I was diagnosed about two years ago with ocular dominant, seronegative MG.  I'm on pyridostigmine and prednisone.  I have what I truly believe are some generalized symptoms coming on.  Things like:

- my right hand is unable to pick up and carry heavy things - yet the neurologist I saw last says my strength is fine.  Doesn't feel like it to be.  A gallon of milk is too heavy for that hand.  

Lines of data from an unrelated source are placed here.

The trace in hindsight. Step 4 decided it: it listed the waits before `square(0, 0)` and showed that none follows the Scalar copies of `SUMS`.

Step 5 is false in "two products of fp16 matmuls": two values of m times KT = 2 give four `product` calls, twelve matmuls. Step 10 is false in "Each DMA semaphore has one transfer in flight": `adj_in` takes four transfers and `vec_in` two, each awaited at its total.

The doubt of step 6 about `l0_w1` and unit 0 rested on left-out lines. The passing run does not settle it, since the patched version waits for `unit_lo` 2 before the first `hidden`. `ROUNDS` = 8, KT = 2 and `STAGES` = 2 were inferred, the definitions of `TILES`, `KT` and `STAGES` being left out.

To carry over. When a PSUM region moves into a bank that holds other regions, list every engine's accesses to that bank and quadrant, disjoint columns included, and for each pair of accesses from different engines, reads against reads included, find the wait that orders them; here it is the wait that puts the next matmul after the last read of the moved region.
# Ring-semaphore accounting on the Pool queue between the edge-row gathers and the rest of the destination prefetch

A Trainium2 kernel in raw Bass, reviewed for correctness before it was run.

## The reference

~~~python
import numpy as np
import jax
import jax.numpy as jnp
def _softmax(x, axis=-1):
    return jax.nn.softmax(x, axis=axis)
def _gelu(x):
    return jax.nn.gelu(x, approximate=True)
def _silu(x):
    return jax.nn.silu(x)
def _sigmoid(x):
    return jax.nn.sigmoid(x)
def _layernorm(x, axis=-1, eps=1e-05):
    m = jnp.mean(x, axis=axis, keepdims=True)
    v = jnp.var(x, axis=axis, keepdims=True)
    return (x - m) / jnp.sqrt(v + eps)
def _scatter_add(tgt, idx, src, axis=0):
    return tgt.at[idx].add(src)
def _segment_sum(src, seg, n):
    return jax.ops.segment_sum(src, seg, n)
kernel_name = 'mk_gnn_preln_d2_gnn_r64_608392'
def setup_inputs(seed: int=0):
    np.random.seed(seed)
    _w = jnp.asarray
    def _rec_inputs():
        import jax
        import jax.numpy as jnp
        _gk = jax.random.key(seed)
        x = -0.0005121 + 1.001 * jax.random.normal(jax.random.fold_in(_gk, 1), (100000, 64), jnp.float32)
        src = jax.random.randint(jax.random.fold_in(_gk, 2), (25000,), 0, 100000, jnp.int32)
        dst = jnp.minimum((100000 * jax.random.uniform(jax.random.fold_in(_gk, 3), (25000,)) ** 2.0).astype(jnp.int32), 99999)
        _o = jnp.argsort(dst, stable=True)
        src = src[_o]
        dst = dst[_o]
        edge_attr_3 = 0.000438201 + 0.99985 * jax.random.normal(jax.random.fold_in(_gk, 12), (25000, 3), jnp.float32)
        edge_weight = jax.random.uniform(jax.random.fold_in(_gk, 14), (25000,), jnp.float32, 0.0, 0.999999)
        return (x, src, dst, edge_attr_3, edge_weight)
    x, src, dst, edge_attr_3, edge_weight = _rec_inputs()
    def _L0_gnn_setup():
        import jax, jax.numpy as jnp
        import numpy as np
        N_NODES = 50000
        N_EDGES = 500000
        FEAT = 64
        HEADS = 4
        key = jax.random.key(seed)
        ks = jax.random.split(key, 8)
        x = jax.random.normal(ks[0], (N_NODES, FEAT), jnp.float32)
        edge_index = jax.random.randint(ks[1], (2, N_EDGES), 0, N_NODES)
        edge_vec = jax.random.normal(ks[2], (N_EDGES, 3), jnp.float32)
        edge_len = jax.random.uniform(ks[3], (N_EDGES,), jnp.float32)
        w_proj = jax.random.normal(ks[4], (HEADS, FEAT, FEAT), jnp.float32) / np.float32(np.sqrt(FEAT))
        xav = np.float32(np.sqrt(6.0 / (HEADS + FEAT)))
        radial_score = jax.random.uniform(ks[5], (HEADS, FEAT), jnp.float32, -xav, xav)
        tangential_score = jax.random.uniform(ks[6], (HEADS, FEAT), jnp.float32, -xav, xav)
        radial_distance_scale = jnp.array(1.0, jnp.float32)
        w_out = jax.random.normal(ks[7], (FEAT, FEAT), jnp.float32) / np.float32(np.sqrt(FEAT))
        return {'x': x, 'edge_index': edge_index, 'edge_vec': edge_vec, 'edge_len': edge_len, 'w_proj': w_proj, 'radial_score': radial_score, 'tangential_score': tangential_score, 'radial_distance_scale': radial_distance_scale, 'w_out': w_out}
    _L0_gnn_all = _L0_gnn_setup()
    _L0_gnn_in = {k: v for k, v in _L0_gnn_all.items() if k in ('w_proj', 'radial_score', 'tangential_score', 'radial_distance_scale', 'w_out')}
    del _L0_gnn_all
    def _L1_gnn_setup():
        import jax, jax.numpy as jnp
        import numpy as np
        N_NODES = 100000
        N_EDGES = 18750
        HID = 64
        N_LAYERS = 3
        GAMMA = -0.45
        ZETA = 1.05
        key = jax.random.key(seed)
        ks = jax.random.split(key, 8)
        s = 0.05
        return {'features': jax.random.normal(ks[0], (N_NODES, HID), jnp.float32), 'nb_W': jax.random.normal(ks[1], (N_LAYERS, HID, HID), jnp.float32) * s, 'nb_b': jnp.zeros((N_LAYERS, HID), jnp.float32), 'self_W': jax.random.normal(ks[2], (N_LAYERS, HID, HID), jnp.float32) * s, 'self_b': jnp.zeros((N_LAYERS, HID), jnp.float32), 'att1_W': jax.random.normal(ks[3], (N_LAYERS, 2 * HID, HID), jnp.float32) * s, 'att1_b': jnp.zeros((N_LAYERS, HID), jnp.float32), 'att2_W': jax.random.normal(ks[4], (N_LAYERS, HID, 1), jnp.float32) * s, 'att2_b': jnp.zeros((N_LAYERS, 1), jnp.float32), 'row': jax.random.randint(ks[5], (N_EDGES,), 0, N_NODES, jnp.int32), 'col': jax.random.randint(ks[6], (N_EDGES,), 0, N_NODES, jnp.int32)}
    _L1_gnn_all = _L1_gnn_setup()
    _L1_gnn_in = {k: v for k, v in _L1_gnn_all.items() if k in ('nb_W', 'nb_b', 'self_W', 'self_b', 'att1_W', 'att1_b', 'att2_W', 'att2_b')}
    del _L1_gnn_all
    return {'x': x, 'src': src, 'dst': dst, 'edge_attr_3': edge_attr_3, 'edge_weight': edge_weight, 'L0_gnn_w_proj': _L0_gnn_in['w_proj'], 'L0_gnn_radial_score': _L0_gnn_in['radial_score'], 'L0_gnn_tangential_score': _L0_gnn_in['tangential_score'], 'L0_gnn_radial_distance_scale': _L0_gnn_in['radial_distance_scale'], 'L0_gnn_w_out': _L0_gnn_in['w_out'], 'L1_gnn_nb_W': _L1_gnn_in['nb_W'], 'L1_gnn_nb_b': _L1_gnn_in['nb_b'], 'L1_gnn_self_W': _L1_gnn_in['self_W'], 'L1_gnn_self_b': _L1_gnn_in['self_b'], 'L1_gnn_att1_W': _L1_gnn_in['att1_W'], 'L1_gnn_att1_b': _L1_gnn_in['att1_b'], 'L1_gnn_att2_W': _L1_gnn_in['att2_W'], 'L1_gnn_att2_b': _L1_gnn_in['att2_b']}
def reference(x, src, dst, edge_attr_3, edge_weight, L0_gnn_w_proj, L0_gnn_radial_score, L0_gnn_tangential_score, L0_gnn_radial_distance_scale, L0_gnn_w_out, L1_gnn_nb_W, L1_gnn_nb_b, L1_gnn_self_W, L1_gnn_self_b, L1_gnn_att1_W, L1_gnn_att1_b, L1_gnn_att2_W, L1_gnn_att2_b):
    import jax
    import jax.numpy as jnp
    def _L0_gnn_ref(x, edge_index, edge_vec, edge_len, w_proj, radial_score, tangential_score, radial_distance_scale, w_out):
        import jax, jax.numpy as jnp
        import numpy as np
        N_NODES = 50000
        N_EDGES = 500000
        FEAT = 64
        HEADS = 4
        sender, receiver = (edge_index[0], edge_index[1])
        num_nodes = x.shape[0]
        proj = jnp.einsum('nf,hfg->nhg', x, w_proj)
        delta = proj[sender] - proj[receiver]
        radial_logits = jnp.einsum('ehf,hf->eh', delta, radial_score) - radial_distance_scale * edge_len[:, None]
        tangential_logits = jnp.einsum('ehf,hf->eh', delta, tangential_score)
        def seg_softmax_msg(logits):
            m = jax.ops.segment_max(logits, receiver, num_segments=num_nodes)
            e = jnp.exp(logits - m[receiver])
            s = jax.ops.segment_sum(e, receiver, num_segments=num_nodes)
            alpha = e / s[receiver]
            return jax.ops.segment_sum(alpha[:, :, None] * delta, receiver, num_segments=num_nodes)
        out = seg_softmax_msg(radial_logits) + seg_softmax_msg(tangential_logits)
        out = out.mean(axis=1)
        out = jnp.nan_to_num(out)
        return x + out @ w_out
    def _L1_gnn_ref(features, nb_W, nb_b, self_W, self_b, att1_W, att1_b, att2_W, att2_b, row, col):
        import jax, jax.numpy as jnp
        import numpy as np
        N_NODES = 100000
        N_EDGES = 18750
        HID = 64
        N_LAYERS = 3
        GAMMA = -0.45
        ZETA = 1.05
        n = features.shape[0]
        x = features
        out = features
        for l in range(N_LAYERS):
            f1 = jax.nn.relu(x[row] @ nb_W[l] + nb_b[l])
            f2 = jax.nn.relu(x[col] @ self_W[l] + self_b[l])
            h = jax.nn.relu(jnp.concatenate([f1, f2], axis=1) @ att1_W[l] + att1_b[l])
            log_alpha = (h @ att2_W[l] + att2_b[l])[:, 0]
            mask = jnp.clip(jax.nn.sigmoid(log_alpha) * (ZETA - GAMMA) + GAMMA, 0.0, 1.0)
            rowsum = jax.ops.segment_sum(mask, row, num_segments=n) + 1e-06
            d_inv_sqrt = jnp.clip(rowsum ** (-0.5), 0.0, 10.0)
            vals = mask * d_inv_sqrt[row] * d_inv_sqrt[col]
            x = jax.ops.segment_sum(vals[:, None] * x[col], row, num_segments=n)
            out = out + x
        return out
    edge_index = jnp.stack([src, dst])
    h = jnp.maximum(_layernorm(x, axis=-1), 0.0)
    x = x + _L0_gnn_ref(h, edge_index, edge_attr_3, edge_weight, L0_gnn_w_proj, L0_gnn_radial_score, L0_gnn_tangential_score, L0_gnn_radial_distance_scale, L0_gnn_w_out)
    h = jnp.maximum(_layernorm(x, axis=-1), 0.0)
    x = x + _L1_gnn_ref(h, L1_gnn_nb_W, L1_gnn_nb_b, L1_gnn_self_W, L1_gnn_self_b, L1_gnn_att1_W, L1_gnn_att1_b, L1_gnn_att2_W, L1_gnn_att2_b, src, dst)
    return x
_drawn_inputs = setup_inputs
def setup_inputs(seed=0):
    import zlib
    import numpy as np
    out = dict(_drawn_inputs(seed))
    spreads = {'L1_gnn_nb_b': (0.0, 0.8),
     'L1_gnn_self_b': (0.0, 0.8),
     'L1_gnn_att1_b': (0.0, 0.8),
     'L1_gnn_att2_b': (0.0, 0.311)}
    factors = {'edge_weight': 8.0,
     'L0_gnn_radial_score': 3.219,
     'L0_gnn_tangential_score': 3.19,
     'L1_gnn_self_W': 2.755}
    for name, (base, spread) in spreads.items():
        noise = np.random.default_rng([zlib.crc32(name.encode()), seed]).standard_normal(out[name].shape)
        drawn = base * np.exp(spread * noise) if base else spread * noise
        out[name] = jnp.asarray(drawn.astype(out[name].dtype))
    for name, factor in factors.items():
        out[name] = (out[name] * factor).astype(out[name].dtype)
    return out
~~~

- I go through spurts of time, days, weeks, where I am repeatedly biting myself inside my cheeks or my tongue.  Then it will go away for a bit, or lessen, then eventually it will start back up again.

- crushing fatigue (I do also have CFS/ME and fibromyalgia) - can't function fatigue

- my voice is raspy, quieter than before, and nasal

- I used to be able to sing very well, recorded some backup harmonies for a band.  Now?  Sometimes I'm sounding like always.  And sometimes I can't control my voice at all - the pitch is just way out there and I can't fix it.

- I'm regularly inhaling food or drink by accident

- I feel totally out of breath after any sort of exercise, like walking from the car to the office.  Yet my PFT was normal.  Even though after going through it, I was miserable.  I wheeze a lot.  Yet my asthma is under control.  There's a difference between my asthma and this - it's really different to me.

I could go on.  I took three pages of things to my neuro when I went in August.  She blew me off and only let me get through three things before she basically just rushed me on my way.  I don't understand.  I belong to several Facebook support groups for MG.  Many of the people in there have the same symptoms - some have a few, some have a few others, some have most, it varies.  I am really upset that my neurologist is supposed to be a MG specialist and yet she blows me off.